I finished reading "The Woman in Black" a couple of days ago, but I hadn't yet got around to writing a post about it.  I have a case of book burnout at the moment; I feel like I have lost my blogging mojo.  However, I just remembered that it is Hallowe'en tonight and so it would be fitting to put up this post now...

I was loaned this book by a friend, having - in a reversal of the normal way of things - seen the film first.  I knew that the ending of the novel is meant to be different from the play (which I haven't seen) and different again from the film, and the framing narrative made a significant factor in this difference obvious from the outset.  However, the set up for the story is the same: Arthur Kipps, a young solicitor, is sent to an isolated old house in a marsh to sort through the disordered paperwork of a deceased client.  Spooky stuff happens.

I find Susan Hill's prose style difficult, and I find it hard to explain why.  The experience of reading a page of her writing, for me, is rather like sliding at speed down a vertical glass wall, unable to find anything to grip on to and stall my descent.  I get to the end of a page and sometimes have to re-read it, finding that nothing has stuck.  It isn't that her style is particularly complex; more that her writing is quite descriptive.  It is a salutory exercise in what a lazy reader I have become, sliding over passages of description to get to dialogue or a development in the plot.  It is entirely a problem with me as a reader rather than her as a writer, which I think has been exacerbated by a reading diet of entertaining but not particularly challenging books.  I need to rectify this.

Once I'd got over this problem and managed to get a grip on her writing style, I enjoyed this book.  There is a peculiar skill in writing about things not happening: in prolonging the tension in the expectation of an event to an almost unbearable level, or in something happening in obscurity so that its significance isn't fully understood.  Susan Hill is particularly good at this, and also at another staple of the ghost story genre; making something familiar into something strange and threatening.

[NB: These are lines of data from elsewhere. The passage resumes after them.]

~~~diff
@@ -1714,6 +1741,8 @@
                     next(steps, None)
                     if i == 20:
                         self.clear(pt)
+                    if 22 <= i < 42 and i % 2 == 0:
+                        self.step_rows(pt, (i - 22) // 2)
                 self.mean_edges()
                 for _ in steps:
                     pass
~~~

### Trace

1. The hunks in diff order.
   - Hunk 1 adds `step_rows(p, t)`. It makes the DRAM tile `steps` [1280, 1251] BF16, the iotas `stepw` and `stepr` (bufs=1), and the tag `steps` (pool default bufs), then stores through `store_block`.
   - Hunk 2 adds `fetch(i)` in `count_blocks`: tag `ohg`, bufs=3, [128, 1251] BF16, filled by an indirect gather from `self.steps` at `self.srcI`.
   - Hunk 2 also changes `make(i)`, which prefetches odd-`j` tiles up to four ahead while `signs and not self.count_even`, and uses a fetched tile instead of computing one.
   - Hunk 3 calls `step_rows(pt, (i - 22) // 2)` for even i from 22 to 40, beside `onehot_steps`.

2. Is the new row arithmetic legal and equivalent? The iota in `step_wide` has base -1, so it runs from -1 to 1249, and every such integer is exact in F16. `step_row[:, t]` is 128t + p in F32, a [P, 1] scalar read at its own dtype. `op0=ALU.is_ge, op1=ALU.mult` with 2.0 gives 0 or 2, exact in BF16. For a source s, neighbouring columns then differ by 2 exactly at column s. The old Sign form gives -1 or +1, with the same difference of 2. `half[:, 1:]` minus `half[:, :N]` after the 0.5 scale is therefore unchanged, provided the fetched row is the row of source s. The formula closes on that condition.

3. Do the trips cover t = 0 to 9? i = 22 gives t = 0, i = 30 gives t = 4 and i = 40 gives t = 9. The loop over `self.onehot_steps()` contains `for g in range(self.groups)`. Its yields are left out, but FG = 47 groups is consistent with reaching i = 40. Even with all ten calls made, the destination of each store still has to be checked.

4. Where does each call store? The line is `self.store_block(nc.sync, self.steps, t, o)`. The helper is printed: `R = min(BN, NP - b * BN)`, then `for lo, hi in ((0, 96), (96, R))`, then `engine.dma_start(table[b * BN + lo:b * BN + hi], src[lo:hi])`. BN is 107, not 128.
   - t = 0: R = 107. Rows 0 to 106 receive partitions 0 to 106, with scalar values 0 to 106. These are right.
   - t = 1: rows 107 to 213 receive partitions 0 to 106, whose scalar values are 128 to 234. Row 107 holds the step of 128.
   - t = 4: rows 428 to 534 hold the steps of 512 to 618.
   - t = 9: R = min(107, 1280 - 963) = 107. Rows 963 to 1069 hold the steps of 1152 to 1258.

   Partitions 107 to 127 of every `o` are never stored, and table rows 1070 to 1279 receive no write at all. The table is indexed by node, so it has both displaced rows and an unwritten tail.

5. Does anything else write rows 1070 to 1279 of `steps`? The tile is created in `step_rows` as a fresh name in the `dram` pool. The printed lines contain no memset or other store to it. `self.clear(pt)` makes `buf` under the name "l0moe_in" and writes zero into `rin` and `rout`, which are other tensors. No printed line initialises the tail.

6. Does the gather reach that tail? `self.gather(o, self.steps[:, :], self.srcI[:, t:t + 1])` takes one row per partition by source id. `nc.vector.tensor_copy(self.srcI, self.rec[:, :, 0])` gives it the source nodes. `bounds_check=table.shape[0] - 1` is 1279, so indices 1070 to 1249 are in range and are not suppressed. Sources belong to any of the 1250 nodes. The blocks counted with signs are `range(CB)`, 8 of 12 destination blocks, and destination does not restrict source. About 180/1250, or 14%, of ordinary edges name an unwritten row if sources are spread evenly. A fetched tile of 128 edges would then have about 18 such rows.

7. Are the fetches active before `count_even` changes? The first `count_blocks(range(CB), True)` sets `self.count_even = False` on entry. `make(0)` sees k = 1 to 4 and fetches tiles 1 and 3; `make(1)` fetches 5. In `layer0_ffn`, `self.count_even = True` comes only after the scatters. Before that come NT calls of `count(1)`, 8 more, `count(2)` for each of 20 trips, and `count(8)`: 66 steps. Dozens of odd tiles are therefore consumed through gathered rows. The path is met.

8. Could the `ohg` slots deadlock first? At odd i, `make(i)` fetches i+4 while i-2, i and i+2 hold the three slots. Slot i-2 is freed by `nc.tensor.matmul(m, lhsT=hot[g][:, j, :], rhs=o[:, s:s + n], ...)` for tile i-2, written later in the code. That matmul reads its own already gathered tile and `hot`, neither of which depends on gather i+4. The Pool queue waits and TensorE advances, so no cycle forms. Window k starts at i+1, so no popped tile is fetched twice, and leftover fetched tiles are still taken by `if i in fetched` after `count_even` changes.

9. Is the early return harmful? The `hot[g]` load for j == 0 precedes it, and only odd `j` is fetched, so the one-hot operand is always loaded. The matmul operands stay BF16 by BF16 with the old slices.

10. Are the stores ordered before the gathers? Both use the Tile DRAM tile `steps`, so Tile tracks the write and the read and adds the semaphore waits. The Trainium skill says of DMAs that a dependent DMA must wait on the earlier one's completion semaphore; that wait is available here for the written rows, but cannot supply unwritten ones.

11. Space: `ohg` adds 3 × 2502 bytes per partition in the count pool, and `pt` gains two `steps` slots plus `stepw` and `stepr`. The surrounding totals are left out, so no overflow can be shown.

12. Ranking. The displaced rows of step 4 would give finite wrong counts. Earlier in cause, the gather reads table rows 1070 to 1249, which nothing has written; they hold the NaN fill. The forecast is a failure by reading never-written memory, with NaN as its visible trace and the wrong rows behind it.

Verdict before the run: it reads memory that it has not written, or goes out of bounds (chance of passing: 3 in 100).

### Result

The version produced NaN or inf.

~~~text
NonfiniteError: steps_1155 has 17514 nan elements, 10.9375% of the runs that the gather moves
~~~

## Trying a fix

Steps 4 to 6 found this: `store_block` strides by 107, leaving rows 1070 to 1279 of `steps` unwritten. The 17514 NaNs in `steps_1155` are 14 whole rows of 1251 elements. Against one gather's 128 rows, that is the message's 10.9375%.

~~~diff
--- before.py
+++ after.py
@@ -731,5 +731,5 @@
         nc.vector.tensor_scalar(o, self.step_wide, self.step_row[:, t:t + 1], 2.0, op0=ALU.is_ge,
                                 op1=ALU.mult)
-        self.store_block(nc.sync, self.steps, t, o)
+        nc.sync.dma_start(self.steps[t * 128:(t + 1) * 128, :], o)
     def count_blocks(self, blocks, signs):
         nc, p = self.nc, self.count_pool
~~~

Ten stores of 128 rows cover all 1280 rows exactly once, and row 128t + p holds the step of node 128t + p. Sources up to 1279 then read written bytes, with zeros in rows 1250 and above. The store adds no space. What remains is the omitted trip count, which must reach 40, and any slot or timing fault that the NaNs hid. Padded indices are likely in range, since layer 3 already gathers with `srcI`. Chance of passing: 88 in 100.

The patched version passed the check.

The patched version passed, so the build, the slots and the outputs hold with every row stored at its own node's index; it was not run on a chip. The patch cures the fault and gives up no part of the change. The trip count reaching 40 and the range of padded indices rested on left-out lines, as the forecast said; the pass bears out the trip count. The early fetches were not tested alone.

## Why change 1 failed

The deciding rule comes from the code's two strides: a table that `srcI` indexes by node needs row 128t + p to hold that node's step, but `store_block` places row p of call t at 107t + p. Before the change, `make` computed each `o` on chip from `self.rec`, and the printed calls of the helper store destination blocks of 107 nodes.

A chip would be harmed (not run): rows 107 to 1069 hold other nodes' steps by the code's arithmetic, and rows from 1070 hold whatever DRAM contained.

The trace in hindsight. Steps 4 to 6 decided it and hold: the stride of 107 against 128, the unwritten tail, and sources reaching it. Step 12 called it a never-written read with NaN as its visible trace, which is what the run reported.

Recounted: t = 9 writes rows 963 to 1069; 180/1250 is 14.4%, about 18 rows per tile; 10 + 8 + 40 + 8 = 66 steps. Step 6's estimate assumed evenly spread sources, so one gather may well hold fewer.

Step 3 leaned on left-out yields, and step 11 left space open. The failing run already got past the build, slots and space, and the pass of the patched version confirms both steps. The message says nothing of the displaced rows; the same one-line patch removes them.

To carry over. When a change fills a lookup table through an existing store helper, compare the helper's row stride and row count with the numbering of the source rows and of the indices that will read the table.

In addition, I realised that the ghost story in writing can cope with one of the problems of the ghost story/horror genre better than film can, by which I mean the occasionally stupidity of characters that, when I'm watching a horror film, leaves me shouting at the screen "No, you idiot, why would you want to go in there?" (or words to that effect)*.  I felt that "The Woman in Black" excels at taking you inside the thought processes of Arthur so that, instead of wondering why he does something, you can understand his initial denial, the rationale for his actions, and his attempts to master his mounting fear.  I think that the first person narrative works particularly well in ghost stories - the stories of M.R. James are the epitome of this - because they take you into the fear that the protagonist experiences and invite you to share in it.  When Arthur is scared, Susan Hill takes you into his physical and emotional reactions as the person experiencing them and not as a distanced third person observer.

This novel - along with "Howard's End is on the Landing" - has gone some way to get me over my SusanHillophobia (which I think had its roots in having to read "Strange Meeting" at school) to the extent that I looked for her other ghost story novellas when I was last in the library.  Sadly they didn't have any on the shelves.  Maybe I should pick "Florence and Giles" by John Harding as a further Hallowe'en read?  Or you can't go wrong with an M.R. James ghost story....

*The brilliant Eddie Izzard does a brilliant routine about this problem which I just rediscovered on Youtube, which you can watch here.

4 comments:

  1. I read this book about a week before I realised it was being made into a film (which I still haven't seen). Usually I'm not keen on huge passages of description, but I was sucked into the prose.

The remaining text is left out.